一弥感到颇为可疑,他站在门前说道「但是,先问问看家具的事吧,好,如果这家屋主是个坏心眼又奇怪的人的话,我就立刻带维多利加回去……」



看起来这座房子并没有门环。一弥敲了敲门,还喊了几句「不好意思」「那个……」可是门内毫无反应。
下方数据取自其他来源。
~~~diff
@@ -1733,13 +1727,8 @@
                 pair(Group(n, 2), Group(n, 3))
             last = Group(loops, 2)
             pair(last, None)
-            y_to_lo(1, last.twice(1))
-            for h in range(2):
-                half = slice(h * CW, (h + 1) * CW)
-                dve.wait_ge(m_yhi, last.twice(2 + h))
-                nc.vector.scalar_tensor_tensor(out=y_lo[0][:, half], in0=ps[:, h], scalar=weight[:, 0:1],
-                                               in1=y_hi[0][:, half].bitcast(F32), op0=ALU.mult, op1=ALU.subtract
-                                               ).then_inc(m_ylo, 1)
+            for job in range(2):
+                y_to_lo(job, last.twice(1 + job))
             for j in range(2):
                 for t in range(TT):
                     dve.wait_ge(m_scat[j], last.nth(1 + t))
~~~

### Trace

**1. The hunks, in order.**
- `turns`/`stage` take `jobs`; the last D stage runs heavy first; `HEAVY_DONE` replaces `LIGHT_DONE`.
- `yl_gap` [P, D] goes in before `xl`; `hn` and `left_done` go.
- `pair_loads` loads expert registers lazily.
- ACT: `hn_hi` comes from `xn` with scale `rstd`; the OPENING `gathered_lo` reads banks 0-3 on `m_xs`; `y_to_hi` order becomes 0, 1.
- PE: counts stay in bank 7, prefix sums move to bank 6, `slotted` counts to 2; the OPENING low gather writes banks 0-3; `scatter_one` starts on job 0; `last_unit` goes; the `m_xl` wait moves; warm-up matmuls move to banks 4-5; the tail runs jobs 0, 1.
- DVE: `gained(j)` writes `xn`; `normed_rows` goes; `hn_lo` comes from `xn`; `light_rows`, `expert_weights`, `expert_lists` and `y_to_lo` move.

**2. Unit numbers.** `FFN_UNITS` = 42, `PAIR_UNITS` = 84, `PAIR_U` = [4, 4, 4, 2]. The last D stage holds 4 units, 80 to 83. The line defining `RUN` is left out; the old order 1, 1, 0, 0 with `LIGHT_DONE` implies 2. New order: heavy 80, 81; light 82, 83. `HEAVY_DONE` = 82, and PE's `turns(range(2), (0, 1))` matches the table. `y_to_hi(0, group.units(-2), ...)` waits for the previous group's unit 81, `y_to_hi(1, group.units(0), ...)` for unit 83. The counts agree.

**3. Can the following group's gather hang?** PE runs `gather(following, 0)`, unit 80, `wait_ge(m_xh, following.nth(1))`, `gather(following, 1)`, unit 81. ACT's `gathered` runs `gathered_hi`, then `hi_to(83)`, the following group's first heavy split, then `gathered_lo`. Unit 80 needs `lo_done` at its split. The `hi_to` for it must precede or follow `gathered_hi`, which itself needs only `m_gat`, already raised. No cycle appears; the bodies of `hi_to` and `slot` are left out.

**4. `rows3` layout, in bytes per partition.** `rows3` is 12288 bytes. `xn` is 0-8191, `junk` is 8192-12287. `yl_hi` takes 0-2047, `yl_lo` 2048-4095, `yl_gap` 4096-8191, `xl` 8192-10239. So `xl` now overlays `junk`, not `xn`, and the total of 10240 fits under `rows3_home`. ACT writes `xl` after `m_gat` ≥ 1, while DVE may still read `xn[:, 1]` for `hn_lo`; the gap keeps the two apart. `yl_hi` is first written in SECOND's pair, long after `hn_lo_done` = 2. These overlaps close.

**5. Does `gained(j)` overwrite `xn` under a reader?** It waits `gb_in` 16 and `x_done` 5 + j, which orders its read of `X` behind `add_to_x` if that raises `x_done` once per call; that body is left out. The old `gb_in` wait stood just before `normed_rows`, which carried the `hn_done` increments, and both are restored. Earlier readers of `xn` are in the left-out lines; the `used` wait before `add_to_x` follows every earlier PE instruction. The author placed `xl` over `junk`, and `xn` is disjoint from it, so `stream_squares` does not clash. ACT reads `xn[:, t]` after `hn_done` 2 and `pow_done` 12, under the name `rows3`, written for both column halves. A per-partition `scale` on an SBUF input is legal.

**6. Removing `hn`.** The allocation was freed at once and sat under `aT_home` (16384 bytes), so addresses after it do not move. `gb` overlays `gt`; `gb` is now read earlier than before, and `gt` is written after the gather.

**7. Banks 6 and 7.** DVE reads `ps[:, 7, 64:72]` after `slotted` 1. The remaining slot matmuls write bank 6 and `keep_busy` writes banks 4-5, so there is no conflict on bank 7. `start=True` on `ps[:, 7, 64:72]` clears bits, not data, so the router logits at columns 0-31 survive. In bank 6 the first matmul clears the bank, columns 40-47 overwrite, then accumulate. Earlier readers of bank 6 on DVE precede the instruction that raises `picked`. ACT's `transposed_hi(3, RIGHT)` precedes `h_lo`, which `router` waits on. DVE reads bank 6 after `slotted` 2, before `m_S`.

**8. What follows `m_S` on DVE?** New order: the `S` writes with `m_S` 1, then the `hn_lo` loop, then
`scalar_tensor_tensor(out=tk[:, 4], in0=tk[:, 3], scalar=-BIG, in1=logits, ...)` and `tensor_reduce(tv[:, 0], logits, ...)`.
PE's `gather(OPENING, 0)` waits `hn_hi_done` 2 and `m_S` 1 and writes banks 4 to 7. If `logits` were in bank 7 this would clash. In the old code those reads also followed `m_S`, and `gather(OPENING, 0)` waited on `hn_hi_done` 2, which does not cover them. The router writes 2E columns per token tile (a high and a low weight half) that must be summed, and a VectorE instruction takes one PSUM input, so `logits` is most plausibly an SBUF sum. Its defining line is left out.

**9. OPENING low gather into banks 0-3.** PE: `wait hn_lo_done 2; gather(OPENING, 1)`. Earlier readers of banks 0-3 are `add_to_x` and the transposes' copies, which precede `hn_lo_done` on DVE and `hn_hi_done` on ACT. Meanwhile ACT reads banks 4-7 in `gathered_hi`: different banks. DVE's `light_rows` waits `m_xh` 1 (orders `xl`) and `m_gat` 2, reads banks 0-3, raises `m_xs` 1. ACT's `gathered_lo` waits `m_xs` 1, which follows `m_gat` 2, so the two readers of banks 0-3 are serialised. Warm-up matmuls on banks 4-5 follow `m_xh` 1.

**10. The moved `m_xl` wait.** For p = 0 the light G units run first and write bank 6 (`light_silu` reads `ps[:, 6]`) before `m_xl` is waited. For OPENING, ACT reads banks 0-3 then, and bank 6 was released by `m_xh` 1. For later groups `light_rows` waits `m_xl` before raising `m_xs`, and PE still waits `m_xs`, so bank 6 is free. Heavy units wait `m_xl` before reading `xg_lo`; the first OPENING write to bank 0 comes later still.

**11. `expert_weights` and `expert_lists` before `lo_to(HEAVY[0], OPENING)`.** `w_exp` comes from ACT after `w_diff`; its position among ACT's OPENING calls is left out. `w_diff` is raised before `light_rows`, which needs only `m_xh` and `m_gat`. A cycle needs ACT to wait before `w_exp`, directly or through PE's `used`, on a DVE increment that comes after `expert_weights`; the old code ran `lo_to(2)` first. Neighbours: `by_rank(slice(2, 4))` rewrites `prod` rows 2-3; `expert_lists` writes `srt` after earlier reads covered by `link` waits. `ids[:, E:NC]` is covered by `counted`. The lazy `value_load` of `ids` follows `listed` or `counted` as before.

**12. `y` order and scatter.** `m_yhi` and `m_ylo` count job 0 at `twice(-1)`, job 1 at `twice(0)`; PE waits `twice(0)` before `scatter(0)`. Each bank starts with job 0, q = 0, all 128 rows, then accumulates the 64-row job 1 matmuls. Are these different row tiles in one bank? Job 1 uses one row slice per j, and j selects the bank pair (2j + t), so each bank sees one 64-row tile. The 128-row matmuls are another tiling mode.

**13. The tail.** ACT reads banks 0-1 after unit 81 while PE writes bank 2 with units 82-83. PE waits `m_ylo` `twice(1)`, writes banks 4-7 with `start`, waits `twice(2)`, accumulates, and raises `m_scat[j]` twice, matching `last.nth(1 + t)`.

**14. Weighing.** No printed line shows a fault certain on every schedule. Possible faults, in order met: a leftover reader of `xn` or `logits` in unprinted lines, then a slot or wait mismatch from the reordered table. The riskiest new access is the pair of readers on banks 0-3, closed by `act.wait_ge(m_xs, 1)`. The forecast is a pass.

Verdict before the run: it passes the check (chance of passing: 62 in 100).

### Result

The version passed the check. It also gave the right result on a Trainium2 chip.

一弥想着放弃然后回去吧……但维多利加继续观察着女神像。



「哎呀这是怎么回事?」



维多利加聚精会神,头也不抬,一边吸着金蜥蜴形的烟斗,一边说。



「有趣……我见过这个……步兵(卒)骑士(马)主教(象)都没有,只有一个孤零零的皇后吗……」



「维多利加,你呀,对这个埃及烟斗也是,不觉得你经常会对一些奇怪的东西感兴趣吗?」



维多利加小声说道——



「唔……感觉她和我在某些地方有些像呢……」



一弥吃了一惊,随即在维多利加、女神像和烟斗之间作对比。然后一本正经的抗议道「和你完全不一样嘛?」



「没有那回事,那个……是有点像呢。」



「真是的,维多利加……就算是你,再说这些奇怪的话我可要生气了啊?」



维多利加只是含糊其词的回答着「嗯……?」然后陷入了沉思,过了一会儿维多利加兴奋地指着什么说道「哎呀哎呀,读下那个,久城」。
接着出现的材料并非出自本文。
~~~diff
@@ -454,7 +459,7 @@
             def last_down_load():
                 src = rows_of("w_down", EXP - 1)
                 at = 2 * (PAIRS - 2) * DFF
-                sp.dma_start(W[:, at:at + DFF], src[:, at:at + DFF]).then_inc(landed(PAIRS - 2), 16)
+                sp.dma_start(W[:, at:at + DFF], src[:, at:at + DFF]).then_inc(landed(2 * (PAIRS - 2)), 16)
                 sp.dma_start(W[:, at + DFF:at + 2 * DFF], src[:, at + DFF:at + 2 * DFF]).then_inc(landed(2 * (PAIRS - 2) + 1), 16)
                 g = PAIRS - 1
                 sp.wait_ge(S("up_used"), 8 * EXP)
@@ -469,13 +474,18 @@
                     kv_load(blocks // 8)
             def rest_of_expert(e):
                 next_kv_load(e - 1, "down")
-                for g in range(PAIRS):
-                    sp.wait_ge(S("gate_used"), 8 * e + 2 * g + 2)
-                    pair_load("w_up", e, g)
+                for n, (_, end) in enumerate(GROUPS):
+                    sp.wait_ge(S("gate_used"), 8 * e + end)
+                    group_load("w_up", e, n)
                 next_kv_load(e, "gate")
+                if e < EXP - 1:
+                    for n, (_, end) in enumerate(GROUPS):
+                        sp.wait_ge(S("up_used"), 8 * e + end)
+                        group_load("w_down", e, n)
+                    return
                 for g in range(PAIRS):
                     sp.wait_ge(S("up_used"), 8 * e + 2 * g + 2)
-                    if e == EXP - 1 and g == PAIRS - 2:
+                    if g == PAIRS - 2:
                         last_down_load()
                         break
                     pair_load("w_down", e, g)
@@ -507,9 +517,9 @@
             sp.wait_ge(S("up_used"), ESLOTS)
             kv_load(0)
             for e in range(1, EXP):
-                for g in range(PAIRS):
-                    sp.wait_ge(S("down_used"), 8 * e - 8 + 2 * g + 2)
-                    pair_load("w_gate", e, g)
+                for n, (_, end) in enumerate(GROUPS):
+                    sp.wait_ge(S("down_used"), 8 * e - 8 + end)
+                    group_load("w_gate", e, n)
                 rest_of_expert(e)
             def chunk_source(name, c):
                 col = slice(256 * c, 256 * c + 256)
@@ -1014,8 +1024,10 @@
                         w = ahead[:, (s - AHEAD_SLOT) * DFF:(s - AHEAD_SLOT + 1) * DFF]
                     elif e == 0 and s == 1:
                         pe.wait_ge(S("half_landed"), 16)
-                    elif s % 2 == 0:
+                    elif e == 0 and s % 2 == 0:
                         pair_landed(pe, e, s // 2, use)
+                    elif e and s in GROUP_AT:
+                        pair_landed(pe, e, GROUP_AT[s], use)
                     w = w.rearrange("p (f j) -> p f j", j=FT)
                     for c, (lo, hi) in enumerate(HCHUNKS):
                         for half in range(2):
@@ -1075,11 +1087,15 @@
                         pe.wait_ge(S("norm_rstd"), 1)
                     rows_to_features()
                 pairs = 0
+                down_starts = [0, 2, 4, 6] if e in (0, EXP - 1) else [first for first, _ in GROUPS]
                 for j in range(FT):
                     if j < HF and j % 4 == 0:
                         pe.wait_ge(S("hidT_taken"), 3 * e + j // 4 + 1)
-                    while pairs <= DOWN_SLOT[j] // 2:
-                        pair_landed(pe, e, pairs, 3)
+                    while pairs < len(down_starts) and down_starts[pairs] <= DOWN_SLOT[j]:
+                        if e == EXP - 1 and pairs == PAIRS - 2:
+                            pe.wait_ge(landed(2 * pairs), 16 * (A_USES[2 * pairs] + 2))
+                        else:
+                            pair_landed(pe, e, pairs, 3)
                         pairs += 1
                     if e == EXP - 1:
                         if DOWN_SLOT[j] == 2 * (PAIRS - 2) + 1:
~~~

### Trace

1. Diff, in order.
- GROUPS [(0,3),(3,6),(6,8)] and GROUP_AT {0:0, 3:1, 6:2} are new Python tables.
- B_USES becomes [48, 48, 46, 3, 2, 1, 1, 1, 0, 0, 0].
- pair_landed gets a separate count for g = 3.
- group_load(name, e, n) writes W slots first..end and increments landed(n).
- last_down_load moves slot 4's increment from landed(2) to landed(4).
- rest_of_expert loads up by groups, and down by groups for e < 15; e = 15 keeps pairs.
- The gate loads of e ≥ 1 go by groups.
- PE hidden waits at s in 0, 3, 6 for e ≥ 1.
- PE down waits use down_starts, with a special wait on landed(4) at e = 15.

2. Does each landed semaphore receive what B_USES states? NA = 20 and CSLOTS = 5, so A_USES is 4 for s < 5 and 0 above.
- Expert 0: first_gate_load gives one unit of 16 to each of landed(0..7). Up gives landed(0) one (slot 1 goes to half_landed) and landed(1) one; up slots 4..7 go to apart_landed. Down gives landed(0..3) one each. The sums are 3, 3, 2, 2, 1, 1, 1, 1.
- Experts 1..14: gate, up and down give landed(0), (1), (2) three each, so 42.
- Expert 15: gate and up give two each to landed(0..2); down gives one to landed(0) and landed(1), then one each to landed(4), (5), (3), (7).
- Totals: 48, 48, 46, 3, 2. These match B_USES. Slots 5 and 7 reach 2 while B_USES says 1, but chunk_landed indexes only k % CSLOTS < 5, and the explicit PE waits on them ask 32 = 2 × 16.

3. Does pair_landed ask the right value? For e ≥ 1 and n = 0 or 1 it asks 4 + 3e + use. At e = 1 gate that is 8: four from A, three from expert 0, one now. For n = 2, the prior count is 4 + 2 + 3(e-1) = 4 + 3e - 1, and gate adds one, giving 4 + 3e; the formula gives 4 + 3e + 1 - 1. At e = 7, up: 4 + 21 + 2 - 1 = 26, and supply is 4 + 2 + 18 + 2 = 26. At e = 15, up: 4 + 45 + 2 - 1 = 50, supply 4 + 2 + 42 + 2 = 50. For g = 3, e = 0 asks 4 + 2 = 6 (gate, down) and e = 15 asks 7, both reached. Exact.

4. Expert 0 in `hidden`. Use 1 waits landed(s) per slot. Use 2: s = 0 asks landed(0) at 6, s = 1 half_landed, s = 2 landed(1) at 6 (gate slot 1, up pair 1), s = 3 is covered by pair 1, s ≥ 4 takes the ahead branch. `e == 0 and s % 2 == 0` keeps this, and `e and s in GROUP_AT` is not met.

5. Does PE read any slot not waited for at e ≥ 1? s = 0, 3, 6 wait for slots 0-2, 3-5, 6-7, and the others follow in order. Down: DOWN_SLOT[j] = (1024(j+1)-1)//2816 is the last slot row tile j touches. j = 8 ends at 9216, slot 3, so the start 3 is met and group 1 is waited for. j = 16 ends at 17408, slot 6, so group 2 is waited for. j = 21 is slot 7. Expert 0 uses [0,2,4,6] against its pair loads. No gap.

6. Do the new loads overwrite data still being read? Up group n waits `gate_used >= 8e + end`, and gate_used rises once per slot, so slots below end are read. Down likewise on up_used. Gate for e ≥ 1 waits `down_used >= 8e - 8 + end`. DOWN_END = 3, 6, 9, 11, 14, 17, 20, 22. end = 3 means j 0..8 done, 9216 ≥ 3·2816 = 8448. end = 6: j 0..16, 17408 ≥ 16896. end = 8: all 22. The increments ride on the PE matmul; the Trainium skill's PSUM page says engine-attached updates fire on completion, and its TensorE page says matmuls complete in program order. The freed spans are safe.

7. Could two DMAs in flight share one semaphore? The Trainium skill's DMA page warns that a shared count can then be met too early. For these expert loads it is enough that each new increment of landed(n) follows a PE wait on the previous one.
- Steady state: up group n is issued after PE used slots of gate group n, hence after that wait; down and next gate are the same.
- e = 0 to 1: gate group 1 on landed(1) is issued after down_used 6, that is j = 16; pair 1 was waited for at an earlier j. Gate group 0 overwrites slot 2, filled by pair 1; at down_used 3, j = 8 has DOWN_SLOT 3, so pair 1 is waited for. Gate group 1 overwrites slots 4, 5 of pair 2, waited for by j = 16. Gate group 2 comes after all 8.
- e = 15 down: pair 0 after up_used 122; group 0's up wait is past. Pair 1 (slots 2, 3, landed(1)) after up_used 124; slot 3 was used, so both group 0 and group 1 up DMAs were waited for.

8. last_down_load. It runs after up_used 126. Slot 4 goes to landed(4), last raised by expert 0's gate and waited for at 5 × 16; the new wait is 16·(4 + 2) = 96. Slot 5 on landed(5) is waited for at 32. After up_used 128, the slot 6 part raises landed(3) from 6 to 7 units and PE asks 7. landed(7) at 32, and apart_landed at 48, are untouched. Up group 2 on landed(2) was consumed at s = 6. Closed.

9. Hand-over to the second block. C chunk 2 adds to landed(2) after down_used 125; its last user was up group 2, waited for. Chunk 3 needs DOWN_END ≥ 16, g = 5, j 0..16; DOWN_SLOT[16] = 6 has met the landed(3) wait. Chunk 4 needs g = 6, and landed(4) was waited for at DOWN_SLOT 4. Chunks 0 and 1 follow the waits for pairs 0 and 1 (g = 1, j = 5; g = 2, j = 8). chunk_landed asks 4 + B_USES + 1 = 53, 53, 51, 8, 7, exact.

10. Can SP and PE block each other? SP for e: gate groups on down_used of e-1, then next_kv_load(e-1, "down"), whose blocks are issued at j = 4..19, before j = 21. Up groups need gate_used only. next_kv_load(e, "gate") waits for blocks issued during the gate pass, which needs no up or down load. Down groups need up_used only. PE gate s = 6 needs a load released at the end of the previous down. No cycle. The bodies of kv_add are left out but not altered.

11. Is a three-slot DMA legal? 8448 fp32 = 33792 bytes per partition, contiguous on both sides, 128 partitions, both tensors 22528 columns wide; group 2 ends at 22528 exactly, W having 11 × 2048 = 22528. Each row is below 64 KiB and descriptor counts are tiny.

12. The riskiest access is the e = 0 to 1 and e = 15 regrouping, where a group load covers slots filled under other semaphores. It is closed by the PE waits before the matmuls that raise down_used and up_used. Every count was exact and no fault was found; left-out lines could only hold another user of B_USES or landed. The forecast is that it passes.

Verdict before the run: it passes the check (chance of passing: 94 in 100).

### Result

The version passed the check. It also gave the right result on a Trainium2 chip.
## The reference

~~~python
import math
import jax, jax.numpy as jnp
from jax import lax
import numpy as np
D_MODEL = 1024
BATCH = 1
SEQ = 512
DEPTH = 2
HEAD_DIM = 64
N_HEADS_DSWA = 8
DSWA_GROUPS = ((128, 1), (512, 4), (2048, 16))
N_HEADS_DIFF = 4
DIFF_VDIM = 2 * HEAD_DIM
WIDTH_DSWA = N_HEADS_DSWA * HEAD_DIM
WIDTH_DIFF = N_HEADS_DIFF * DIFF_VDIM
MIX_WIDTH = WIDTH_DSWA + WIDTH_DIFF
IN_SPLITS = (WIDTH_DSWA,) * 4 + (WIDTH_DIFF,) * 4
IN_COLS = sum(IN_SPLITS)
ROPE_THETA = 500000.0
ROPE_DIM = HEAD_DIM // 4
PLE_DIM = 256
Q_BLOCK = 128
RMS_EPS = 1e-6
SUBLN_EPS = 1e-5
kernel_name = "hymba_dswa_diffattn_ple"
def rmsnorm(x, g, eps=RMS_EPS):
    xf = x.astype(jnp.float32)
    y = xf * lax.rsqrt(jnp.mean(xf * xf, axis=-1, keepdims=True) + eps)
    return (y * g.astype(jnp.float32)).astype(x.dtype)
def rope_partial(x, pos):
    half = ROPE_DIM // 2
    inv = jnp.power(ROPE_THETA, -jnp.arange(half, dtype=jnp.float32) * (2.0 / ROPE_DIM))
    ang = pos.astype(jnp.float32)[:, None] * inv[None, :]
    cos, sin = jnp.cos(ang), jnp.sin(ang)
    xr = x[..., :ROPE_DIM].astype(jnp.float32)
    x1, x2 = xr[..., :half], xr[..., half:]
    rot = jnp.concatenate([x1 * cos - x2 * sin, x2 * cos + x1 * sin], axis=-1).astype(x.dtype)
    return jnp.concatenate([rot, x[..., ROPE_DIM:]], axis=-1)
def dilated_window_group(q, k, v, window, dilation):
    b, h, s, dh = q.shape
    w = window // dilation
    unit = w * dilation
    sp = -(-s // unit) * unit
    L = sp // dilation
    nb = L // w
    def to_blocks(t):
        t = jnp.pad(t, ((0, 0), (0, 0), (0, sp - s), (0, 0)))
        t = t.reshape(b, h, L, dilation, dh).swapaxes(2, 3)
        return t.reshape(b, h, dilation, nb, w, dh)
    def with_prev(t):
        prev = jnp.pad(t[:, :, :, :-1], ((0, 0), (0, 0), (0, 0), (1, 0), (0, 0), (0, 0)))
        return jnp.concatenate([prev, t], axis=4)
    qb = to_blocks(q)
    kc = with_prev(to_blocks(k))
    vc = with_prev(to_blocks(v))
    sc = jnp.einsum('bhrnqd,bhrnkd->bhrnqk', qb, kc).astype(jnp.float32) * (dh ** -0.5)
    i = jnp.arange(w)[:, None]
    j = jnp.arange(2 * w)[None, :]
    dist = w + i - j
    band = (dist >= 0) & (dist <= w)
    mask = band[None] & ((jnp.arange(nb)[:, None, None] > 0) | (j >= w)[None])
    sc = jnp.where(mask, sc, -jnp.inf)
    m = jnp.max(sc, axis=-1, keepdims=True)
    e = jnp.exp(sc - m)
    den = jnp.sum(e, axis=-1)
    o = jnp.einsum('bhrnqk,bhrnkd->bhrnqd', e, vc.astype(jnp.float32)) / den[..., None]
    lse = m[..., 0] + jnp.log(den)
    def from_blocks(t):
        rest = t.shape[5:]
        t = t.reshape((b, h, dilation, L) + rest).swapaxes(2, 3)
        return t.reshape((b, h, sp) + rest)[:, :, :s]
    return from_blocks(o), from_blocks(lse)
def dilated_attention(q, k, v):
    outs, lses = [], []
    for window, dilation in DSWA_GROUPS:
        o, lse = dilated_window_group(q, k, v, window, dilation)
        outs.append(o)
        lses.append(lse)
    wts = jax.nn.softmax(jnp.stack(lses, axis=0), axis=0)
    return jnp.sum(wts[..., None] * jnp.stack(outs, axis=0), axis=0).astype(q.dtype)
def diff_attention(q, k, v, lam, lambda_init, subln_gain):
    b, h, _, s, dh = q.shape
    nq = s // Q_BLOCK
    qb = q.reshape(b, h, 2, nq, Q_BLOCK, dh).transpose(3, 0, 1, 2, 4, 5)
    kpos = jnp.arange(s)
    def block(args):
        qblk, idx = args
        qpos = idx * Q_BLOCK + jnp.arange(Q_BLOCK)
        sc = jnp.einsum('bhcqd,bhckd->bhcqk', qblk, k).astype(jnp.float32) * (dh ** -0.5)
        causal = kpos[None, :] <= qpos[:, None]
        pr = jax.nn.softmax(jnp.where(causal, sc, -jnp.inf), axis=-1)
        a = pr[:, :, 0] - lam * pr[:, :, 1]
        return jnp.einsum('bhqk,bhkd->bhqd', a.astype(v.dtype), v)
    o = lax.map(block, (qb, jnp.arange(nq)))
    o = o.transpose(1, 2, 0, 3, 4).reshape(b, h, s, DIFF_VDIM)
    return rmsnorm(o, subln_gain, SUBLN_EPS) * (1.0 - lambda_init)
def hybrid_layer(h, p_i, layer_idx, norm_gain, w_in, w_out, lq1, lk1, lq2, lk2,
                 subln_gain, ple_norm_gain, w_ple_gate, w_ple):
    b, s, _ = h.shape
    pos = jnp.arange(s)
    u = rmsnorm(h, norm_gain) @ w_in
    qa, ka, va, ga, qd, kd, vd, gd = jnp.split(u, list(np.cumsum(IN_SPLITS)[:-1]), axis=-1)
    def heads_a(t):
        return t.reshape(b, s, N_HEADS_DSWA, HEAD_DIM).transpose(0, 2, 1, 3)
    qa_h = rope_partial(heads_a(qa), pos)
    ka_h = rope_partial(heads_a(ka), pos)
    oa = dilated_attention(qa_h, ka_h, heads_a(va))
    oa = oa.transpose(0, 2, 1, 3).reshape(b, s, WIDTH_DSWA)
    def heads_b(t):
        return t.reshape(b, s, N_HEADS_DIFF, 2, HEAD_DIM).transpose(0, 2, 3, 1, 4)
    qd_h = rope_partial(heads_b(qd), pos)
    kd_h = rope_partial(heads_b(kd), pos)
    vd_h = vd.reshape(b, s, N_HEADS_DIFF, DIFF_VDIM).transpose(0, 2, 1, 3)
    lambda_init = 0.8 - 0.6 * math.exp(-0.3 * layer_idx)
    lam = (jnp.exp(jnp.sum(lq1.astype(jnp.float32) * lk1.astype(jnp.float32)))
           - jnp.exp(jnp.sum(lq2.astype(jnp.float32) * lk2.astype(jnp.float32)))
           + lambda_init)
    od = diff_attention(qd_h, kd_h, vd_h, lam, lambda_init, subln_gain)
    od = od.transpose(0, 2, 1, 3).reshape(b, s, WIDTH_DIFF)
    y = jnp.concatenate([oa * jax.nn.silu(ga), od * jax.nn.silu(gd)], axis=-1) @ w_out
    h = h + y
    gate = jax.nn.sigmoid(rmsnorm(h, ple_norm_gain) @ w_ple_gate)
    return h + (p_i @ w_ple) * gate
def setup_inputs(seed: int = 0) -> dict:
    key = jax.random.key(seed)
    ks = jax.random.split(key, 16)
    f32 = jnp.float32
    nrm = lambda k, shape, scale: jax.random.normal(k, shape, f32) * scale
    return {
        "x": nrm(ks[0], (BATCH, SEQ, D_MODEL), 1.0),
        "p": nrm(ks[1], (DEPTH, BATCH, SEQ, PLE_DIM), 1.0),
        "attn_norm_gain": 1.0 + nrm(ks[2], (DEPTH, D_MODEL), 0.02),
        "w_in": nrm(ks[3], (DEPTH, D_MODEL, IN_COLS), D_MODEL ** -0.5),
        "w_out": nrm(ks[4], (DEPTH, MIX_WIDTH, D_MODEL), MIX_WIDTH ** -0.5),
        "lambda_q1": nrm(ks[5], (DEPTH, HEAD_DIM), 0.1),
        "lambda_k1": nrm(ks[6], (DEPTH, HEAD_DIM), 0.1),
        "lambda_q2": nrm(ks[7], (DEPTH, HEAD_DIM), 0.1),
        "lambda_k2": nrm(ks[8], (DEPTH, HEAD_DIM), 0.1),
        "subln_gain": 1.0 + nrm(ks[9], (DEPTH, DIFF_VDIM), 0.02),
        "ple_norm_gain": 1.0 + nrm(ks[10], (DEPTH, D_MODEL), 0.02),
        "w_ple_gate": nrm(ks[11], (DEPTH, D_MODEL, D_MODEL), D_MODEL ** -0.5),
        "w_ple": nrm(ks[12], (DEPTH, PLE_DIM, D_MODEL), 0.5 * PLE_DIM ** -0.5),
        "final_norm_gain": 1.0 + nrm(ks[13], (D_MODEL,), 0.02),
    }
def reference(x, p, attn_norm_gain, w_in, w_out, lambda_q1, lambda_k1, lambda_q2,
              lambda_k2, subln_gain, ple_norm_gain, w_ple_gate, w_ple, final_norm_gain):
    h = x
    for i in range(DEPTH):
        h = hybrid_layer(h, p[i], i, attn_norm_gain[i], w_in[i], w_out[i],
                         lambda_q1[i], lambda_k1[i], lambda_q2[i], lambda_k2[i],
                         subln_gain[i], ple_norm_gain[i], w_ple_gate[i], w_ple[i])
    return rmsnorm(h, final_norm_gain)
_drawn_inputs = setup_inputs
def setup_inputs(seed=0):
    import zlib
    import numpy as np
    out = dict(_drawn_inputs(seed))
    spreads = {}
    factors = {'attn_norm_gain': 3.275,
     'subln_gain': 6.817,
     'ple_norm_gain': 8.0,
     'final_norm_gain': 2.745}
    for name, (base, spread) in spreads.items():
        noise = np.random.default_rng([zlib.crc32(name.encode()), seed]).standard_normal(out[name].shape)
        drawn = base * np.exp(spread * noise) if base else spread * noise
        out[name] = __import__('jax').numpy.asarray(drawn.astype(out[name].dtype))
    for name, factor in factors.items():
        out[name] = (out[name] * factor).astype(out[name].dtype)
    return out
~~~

棋盘后面的地板上刻着文字,一弥走到文字旁蹲下读了起来。



经历时光洗礼的文字已经变得模糊不清,只能勉强阅读。上面用旧大陆风格的古英语字体写着……



「战斗女神之旅?」



「嗯,下面还写着『在战斗女神的旅程终结之时,通往未来的门扉就会打开』呢。」



「……这是什么意思?」



维多利加抬起头,没有表情的脸上却蕴藏着几分戏谑。



「哈-哈哈-哈哈,你呀,真是个笨蛋。」



「我是笨蛋还真是不好意思了。」



「也就是说这是一种游戏,明白了吗,迷糊的黑兔子君?恐怕是『要通过这个游戏玄关的门才会打开』这样的意思吧。」



「嘁……唉,算了,你的毒舌也不是一天两天了,我还是好好继续读下去,嗯?哎呀,这边用小字写着规则呢。」



一弥站起身,用优等生的清朗语调读着规则。



「规则1:汝,每次需将女神棋子移动两格,任意方向均可。



规则2:汝,需将女神棋子通过棋盘上所有的格子,完成后棋子需回到原点。



规则3:汝,在移动女神棋子的时候,同一个格子不能通过两遍。」



读完后,一弥抱着胳膊点了点头,但随即就惊讶地直眨双眼。



「好难啊,就算是维多利加你,要解开这个「战斗女神之旅」也一定……啊嘞?维多利加你怎么像被钓上来的河豚一样鼓得圆圆的,怎么了嘛?」



只见维多利加不知什么时候脸蛋就和绒球一样鼓的圆圆的。



一弥被吓了一跳,眨了眨眼。



维多利加不知什么时候脸蛋气的鼓鼓的。